Жизнь великих ничем не отличается от жизни простых смертных. И жизнь литераторов тоже. Кто стремится изменить мир? (Да пусть он сгинет, провалится к чертям собачьим!) Тетраззини выводит свои трели, Карузо сотрясает голосом люстры, Корто порхает в вальсе, как летучая мышь, великий Владимир [106] насилует клавиатуру — разве думают они о созидании или спасении? Да они и о запоре даже не думают… Дорога дымится под копытами копей, громыхают мосты, облака пролетают мимо. Какой во всем этом смысл? Ветер свистит в ушах. Все проносится — бубенчики, запонки для воротничка, усы, гранаты-плоды и ручные гранаты.
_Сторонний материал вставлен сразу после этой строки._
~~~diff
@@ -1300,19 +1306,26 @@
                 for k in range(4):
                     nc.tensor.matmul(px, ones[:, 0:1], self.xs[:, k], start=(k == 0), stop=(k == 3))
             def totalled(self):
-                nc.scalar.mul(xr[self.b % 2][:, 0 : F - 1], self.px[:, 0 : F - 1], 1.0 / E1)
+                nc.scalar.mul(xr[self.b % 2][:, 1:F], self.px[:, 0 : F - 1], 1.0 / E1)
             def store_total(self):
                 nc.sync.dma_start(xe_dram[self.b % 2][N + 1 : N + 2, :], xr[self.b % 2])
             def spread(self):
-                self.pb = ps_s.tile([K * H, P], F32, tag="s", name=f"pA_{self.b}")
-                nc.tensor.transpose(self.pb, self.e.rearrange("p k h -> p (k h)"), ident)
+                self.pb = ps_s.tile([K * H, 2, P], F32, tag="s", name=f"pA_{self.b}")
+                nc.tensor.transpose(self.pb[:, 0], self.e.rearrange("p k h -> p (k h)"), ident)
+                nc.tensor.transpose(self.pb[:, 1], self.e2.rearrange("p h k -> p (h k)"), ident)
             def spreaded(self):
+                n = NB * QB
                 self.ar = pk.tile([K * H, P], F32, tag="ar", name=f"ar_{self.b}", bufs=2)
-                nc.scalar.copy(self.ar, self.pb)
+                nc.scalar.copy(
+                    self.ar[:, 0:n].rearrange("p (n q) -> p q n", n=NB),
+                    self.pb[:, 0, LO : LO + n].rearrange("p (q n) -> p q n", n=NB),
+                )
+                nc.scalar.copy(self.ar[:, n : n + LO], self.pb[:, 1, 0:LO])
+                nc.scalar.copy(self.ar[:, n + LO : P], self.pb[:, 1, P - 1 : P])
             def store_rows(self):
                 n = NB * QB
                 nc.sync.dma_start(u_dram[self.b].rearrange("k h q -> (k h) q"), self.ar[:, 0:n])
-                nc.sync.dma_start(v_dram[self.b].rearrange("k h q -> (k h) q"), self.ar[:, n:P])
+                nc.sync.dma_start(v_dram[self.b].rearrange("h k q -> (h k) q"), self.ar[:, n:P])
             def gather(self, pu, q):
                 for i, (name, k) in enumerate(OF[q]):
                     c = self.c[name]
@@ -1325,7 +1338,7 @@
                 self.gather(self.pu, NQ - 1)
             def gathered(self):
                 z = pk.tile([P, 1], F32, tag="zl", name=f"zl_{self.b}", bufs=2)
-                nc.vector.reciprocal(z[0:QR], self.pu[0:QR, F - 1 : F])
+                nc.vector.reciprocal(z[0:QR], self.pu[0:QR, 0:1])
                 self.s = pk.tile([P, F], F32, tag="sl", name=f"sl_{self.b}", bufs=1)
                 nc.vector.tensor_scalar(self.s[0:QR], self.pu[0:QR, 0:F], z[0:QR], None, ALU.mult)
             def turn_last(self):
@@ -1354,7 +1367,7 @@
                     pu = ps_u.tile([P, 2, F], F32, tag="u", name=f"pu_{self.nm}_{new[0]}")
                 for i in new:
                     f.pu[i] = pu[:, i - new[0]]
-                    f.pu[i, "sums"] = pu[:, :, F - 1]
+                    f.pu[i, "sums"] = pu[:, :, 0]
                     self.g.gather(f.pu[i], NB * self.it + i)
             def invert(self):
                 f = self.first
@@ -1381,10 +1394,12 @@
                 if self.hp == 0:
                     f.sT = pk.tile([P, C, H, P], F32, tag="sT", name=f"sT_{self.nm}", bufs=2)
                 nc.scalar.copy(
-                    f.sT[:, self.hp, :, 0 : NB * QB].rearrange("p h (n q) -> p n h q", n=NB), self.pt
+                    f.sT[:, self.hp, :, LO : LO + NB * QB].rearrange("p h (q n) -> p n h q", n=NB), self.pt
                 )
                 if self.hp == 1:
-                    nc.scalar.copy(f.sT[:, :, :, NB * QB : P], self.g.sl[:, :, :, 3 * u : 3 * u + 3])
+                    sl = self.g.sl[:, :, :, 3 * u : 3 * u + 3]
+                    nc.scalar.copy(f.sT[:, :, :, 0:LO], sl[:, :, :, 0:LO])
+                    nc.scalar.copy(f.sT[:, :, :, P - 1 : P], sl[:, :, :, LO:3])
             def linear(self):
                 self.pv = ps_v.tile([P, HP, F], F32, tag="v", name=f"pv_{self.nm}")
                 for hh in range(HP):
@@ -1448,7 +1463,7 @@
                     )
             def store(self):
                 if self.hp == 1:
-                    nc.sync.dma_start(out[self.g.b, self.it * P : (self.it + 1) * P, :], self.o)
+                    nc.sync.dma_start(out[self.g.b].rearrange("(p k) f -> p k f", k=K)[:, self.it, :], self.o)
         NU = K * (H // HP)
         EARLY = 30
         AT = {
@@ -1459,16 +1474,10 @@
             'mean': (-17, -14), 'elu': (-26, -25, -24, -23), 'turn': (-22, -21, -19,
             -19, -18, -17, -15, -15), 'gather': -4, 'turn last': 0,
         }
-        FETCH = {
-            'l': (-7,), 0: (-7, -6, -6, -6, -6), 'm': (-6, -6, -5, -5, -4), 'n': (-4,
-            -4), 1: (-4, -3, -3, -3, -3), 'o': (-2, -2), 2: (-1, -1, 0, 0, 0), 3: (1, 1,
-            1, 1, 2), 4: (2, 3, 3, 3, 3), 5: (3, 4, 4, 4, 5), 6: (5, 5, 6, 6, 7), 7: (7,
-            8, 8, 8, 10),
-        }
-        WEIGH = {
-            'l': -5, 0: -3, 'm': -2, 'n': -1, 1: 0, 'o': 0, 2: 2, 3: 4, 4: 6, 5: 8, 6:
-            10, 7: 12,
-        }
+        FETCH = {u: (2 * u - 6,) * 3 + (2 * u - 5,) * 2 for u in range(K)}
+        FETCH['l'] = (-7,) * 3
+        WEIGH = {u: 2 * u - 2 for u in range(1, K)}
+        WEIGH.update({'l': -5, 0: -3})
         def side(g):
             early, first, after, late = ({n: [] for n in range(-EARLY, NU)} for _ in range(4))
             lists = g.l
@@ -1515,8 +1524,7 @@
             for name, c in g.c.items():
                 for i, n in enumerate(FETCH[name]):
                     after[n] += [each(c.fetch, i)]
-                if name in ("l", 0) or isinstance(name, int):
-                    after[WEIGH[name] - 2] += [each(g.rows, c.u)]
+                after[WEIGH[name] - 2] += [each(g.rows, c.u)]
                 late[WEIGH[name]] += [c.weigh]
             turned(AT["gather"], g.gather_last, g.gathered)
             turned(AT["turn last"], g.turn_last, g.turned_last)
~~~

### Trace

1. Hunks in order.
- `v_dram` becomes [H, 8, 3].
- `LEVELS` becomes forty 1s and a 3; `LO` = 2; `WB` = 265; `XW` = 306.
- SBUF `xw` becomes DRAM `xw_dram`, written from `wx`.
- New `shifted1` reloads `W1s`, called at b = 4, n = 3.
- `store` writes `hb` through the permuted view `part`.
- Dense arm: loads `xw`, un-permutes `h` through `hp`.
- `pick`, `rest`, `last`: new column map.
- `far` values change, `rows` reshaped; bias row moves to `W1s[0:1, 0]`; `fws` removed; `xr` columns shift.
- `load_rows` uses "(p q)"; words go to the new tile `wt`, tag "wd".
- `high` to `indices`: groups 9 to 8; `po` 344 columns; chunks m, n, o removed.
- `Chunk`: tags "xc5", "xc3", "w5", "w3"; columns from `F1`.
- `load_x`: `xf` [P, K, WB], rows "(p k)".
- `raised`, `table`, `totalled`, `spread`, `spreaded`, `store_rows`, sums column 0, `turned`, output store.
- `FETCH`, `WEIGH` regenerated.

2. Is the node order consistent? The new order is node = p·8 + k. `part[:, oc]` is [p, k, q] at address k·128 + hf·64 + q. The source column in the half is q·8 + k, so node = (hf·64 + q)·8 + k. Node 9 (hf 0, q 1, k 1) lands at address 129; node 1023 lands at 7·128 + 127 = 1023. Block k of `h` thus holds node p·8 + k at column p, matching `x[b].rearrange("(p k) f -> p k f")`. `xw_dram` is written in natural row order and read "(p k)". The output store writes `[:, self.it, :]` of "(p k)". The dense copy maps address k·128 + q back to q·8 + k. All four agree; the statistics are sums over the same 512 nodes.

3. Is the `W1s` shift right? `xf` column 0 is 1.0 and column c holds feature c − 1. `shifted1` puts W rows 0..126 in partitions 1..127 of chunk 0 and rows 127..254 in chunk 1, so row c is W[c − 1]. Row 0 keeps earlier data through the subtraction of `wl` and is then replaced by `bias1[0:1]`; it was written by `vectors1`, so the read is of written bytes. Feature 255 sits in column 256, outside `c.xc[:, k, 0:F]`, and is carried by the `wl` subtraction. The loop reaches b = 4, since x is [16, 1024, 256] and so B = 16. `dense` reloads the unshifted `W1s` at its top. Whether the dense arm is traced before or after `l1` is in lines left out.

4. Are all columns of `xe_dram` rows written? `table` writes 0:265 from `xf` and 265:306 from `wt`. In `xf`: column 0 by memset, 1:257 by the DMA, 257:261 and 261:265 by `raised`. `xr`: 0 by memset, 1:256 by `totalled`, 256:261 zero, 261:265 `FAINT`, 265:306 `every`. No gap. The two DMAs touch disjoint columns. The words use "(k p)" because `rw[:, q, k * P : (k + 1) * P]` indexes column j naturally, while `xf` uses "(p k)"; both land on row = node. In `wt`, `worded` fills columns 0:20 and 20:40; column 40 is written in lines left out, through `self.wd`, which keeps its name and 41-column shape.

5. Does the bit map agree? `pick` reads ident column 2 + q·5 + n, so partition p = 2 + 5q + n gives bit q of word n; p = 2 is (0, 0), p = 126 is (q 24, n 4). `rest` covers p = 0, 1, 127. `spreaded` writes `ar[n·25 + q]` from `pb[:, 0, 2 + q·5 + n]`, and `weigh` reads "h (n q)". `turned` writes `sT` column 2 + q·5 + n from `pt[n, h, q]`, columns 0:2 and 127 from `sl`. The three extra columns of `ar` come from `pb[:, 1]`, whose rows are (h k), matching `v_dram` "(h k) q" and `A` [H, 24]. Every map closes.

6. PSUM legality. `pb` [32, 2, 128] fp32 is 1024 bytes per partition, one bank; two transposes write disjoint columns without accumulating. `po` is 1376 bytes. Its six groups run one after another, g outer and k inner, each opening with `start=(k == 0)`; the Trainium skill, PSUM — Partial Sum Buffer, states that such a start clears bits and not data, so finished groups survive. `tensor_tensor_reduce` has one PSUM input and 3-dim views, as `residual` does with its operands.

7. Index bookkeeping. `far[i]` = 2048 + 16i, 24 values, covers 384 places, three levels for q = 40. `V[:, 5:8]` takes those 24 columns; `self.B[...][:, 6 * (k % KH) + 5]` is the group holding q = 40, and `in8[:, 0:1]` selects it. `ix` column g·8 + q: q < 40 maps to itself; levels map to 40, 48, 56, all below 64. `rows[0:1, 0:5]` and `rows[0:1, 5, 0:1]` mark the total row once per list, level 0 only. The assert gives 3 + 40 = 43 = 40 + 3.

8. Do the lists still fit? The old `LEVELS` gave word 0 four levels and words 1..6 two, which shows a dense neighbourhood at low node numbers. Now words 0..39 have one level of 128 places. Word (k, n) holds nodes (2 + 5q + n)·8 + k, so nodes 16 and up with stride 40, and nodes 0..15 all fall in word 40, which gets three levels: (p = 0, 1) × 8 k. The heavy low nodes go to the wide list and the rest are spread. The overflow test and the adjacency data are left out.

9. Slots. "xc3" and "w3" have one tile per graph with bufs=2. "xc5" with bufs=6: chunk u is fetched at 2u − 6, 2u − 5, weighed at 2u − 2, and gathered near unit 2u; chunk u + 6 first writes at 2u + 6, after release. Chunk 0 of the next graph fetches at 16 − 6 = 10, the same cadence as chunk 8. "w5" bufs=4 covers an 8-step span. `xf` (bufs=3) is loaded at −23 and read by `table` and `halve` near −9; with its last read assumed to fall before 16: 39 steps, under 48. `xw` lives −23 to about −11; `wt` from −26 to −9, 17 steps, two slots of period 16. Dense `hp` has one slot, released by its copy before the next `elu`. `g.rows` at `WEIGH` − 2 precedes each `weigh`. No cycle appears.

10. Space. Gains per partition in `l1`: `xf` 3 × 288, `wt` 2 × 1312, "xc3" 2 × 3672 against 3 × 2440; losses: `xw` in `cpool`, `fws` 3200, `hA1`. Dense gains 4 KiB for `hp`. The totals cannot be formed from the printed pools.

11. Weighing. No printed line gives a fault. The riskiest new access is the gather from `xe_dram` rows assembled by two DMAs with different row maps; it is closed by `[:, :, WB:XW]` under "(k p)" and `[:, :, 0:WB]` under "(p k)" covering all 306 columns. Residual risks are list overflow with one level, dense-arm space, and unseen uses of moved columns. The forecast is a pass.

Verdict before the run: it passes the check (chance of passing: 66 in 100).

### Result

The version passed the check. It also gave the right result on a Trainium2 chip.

Мы сторонимся, чтобы уступить дорогу вам, горячие кони. И еще вам, дорогой Яша Хейфец, и вам, дорогой Иожеф Сигети, и вам, дорогой Иегуди Менухин. Мы смиренно отступаем в сторону — слышите нас? Нет ответа. Только позвякивают запонки.
В те ночи, когда этот бег стремительно нарастал и когда все извлеченные из небытия персонажи разыгрывали сцены в моем сознании — спорили, визжали, пели йодлем [107], ходили «колесом», даже ржали — что за кони! — я знал: это единственно подходящая для меня жизнь — жизнь писателя, а остальной мир пусть пребудет сам по себе, остается неизменным или портится, чахнет и гибнет, ведь я уже этому миру не принадлежу. Тому, что болеет и умирает, тому, что вновь и вновь ранит себя, тому, что содрогается, как краб с оторванными клешнями… У меня есть свой мир, похожий на Graben [108], где в беспорядке соседствуют веспасиана [109], Миро, Хайдеггеры, биде, канторы, поющие голосом кларнета, оперные дивы, утопающие в собственном жире, горнисты и тройки, которые мчатся, как ветер… В этом мире нет Наполеона и Гете, нет даже таких возвышенных душ, как святой Франциск, Милес Песнопевец и Витгенштейн, которым повиновались птицы. И даже поверженный на землю карликами и гремлинами, я сохраняю свою власть. Мои любимцы по-прежнему повинуются мне — прыгают, как зерна кукурузы на раскаленной сковородке, а потом сами укладываются рядком, образуя предложения, абзацы, страницы. И когда-нибудь, в каком-то отдаленном месте, другие, влюбившись в музыку слов, отзовутся на те же мысли и возьмут приступом небеса, чтобы принести и туда эти бредовые идеи. Почему происходят такие вещи? Непонятно, как непонятно, почему рождаются кантаты и оратории. Мы знаем только, что их магия закономерна и что, слушая, вникая и благоговея, мы добавляем радость к радости, страдание к страданию, смерть к смерти.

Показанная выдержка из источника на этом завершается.